_Task statement:_
The data below holds the lines to copy: everything from the line containing "6. Landing of" to the line containing "again left out.", both ends included, set down exactly.

_Provided records:_
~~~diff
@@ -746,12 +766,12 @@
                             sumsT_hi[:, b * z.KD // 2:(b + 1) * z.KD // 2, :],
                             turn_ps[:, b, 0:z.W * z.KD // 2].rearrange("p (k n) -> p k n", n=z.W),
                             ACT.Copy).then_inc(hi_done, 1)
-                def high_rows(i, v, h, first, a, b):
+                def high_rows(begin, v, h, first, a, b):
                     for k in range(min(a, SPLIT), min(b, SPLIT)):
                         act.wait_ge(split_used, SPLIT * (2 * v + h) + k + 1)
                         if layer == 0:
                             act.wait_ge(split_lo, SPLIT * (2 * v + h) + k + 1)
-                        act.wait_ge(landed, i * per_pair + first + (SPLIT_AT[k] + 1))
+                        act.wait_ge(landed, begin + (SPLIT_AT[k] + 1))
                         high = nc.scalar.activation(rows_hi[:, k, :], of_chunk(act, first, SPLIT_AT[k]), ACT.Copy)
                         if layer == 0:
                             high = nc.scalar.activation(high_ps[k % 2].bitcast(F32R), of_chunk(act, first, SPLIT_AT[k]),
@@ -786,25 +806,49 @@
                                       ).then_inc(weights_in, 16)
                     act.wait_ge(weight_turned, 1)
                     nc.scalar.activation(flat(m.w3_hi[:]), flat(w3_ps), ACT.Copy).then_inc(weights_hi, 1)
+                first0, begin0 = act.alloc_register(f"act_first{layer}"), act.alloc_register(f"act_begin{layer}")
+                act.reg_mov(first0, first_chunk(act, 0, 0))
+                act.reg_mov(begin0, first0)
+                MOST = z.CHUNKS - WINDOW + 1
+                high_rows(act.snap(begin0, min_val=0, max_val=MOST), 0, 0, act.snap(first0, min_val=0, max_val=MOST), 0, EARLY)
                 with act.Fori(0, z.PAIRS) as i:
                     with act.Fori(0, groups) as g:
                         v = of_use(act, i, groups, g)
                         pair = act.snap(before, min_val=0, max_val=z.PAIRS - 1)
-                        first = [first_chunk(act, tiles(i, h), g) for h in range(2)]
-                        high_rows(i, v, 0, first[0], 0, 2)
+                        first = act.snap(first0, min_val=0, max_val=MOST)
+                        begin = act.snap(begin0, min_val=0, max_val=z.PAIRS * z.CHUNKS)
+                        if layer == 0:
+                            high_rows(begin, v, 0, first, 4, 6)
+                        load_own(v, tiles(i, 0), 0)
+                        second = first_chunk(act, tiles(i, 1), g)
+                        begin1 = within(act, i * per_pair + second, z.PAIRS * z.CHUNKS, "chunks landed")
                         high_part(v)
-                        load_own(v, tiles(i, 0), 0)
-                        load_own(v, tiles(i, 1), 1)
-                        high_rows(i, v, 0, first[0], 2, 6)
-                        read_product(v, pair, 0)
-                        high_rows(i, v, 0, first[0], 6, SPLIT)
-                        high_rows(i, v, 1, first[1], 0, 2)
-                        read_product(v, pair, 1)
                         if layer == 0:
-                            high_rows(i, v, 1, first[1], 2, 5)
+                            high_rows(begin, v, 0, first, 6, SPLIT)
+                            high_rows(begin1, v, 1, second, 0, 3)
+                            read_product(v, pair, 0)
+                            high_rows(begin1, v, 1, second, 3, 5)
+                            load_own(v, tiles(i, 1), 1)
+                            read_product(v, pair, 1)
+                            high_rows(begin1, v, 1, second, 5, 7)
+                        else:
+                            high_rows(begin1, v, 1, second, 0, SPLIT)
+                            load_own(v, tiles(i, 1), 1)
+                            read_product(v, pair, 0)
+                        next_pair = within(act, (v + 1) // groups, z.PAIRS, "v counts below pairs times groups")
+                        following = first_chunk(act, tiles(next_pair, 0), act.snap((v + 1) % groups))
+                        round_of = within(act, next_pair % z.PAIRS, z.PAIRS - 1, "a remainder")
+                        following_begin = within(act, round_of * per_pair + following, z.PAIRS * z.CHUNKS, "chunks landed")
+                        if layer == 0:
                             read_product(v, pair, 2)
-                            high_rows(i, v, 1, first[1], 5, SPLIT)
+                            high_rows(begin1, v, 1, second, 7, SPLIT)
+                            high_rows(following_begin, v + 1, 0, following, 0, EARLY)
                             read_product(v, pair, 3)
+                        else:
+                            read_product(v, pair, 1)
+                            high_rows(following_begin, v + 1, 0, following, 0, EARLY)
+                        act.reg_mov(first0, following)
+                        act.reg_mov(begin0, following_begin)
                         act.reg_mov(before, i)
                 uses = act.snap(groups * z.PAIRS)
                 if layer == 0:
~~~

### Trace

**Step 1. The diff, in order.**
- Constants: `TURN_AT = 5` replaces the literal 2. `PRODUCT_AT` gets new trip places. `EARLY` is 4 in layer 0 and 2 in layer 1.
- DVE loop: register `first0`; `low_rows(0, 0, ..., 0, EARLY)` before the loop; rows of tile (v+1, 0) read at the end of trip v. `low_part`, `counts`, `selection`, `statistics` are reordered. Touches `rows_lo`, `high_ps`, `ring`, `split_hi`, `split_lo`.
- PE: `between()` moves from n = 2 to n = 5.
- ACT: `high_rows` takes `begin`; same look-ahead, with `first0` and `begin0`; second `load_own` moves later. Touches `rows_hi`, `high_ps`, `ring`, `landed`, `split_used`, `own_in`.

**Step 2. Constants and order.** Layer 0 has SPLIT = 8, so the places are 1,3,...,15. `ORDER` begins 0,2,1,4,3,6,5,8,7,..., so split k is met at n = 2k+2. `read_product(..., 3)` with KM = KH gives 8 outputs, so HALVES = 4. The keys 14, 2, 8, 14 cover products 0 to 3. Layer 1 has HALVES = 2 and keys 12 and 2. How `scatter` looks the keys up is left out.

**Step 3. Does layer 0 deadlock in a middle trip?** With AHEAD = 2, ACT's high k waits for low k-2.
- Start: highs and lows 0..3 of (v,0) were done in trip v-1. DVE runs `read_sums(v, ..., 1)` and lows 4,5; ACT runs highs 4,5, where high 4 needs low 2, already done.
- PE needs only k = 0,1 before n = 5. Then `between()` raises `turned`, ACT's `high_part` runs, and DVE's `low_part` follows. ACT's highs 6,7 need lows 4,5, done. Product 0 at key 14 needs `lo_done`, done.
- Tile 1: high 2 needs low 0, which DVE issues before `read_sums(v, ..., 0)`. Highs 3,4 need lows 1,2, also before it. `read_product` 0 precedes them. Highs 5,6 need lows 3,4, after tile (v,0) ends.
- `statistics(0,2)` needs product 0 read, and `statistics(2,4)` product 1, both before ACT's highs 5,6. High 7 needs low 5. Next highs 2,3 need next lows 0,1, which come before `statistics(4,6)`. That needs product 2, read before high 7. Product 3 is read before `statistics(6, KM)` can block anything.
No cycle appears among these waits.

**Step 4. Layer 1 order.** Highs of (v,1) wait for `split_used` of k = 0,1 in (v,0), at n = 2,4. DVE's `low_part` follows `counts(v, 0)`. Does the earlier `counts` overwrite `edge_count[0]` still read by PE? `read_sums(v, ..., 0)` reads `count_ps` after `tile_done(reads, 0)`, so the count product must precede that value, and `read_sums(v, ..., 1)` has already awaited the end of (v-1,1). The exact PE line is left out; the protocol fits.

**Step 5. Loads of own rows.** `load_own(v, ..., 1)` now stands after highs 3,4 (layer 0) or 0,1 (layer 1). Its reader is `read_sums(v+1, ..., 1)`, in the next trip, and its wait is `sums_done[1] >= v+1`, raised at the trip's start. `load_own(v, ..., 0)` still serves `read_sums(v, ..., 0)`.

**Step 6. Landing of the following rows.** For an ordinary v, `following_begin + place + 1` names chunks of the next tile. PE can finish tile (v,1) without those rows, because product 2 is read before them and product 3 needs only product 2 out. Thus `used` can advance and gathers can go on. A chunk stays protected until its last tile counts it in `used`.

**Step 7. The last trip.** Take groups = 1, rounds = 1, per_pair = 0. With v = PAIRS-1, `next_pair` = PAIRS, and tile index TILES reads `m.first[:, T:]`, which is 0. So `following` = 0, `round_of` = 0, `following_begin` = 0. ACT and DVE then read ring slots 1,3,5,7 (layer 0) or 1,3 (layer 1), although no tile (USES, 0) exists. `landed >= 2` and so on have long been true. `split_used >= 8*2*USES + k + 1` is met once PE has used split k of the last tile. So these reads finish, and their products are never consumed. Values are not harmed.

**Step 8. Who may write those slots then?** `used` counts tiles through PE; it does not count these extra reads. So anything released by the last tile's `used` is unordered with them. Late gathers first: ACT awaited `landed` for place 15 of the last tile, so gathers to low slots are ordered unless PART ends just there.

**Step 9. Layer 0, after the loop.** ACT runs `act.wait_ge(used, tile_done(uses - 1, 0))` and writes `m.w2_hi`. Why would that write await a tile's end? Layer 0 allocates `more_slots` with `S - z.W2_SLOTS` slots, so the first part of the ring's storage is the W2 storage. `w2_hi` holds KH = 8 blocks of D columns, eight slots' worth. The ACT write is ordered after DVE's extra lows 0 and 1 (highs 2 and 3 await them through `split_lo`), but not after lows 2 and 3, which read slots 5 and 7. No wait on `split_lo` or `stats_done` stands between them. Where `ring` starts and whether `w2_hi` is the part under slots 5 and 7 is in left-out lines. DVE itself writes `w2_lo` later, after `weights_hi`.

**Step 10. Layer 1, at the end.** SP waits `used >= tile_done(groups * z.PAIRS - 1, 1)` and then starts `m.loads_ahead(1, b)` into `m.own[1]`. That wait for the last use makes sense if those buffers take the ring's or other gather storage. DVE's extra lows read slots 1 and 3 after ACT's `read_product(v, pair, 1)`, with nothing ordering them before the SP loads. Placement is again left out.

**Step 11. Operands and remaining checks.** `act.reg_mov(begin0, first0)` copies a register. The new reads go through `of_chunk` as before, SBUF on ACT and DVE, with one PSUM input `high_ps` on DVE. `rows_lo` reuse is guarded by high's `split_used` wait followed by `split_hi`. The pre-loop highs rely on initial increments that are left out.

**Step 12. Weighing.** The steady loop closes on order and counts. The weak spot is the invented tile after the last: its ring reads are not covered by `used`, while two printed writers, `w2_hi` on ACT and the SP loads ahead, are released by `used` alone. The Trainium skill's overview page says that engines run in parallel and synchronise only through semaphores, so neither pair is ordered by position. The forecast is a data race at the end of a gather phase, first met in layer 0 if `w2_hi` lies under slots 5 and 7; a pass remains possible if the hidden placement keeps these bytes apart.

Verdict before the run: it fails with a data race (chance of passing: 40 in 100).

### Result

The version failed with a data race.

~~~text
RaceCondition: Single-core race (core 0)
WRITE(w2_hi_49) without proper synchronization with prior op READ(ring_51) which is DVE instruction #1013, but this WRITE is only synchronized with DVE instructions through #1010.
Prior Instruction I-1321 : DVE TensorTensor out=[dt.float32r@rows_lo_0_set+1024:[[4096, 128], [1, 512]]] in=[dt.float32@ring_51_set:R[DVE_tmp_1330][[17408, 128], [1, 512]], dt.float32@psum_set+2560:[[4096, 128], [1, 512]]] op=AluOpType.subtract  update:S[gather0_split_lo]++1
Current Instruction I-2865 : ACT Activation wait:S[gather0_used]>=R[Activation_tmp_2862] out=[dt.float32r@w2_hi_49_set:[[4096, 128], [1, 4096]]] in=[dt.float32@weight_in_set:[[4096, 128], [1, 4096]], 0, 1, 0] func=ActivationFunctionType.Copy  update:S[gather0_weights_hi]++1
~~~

_Exercise output:_
**Step 6. Landing of the following rows.** For an ordinary v, `following_begin + place + 1` names chunks of the next tile. PE can finish tile (v,1) without those rows, because product 2 is read before them and product 3 needs only product 2 out. Thus `used` can advance and gathers can go on. A chunk stays protected until its last tile counts it in `used`.

**Step 7. The last trip.** Take groups = 1, rounds = 1, per_pair = 0. With v = PAIRS-1, `next_pair` = PAIRS, and tile index TILES reads `m.first[:, T:]`, which is 0. So `following` = 0, `round_of` = 0, `following_begin` = 0. ACT and DVE then read ring slots 1,3,5,7 (layer 0) or 1,3 (layer 1), although no tile (USES, 0) exists. `landed >= 2` and so on have long been true. `split_used >= 8*2*USES + k + 1` is met once PE has used split k of the last tile. So these reads finish, and their products are never consumed. Values are not harmed.

**Step 8. Who may write those slots then?** `used` counts tiles through PE; it does not count these extra reads. So anything released by the last tile's `used` is unordered with them. Late gathers first: ACT awaited `landed` for place 15 of the last tile, so gathers to low slots are ordered unless PART ends just there.

**Step 9. Layer 0, after the loop.** ACT runs `act.wait_ge(used, tile_done(uses - 1, 0))` and writes `m.w2_hi`. Why would that write await a tile's end? Layer 0 allocates `more_slots` with `S - z.W2_SLOTS` slots, so the first part of the ring's storage is the W2 storage. `w2_hi` holds KH = 8 blocks of D columns, eight slots' worth. The ACT write is ordered after DVE's extra lows 0 and 1 (highs 2 and 3 await them through `split_lo`), but not after lows 2 and 3, which read slots 5 and 7. No wait on `split_lo` or `stats_done` stands between them. Where `ring` starts and whether `w2_hi` is the part under slots 5 and 7 is in left-out lines. DVE itself writes `w2_lo` later, after `weights_hi`.

**Step 10. Layer 1, at the end.** SP waits `used >= tile_done(groups * z.PAIRS - 1, 1)` and then starts `m.loads_ahead(1, b)` into `m.own[1]`. That wait for the last use makes sense if those buffers take the ring's or other gather storage. DVE's extra lows read slots 1 and 3 after ACT's `read_product(v, pair, 1)`, with nothing ordering them before the SP loads. Placement is again left out.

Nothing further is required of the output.